Advies beleidsnota Werk, Economie, Wetenschap en Innovatie

advies op eigen initiatief
Beleidsnota's Vlaamse Regering 2014-2019

Voor het luik Werk van de beleidsnota formuleert de SERV tien inhoudelijke reflecties over o.a. tijdelijke werkervaring, Leren en Werken, activering, dienstencheques en economische migratie.
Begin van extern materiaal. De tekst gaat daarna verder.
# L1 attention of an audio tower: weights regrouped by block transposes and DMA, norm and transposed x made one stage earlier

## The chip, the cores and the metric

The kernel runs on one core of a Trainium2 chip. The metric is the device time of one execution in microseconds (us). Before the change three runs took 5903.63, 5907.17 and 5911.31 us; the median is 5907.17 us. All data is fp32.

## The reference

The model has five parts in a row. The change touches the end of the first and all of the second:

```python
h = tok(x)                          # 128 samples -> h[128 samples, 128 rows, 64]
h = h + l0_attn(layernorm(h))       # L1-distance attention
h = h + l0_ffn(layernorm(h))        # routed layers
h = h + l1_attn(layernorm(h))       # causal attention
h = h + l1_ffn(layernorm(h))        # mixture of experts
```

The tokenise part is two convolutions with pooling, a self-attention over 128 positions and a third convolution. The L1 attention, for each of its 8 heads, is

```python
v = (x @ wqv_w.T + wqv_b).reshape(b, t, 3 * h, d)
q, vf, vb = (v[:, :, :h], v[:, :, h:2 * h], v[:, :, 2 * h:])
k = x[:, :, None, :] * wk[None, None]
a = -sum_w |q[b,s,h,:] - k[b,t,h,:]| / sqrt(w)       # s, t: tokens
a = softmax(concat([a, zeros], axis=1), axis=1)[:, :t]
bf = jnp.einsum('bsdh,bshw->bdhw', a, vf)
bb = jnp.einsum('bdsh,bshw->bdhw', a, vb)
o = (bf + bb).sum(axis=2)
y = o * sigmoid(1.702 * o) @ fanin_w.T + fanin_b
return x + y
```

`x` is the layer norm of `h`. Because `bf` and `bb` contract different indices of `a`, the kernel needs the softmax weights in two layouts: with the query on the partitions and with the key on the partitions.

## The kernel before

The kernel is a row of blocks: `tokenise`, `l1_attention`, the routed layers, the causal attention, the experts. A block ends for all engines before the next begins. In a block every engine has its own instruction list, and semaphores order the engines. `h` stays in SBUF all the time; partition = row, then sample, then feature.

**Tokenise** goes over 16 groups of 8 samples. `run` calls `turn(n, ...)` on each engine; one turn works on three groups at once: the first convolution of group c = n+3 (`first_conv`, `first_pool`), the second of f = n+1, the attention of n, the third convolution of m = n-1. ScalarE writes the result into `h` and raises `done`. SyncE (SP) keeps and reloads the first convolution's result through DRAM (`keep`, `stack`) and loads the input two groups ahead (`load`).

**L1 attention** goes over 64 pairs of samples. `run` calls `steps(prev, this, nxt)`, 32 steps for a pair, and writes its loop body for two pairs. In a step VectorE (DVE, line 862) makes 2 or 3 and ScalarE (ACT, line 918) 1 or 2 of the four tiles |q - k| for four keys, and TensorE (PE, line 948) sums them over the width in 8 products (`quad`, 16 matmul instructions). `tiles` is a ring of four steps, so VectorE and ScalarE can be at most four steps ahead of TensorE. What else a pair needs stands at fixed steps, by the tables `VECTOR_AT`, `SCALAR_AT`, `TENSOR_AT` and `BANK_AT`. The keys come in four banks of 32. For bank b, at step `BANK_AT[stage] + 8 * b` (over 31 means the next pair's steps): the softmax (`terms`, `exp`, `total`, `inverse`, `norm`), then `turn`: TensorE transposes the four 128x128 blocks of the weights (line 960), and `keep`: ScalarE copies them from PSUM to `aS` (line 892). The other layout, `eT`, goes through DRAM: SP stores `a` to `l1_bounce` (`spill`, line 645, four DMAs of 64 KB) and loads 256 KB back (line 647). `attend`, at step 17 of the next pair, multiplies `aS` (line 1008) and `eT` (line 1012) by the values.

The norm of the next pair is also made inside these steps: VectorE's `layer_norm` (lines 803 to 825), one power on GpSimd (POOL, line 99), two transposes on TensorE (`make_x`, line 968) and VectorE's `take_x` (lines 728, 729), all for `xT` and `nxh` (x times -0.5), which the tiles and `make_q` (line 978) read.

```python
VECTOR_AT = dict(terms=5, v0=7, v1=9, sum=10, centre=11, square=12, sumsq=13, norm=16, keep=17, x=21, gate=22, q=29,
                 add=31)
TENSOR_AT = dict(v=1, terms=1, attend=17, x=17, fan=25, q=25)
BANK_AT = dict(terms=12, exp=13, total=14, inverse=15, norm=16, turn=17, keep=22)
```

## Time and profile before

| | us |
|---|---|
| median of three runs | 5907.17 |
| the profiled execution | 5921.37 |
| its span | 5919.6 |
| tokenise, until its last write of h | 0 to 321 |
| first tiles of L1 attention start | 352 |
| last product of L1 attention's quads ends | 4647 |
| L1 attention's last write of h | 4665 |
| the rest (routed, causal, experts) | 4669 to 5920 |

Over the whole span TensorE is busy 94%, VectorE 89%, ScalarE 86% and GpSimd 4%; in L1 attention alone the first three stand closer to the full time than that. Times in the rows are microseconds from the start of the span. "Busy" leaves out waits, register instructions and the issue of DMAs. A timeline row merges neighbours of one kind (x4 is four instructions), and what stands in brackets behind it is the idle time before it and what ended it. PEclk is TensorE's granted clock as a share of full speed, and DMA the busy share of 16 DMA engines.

De creatie van het systeem van tijdelijke werkervaring behoeft meer duidelijkheid. De SERV vraagt dat er werk wordt gemaakt van een geïntegreerd duaal systeem Leren en Werken en van een geïntegreerd beleid inzake stages, werkplekleren en praktijkgerichte opleiding. Voor de SERV is de implementatie van de jeugdgarantie een must.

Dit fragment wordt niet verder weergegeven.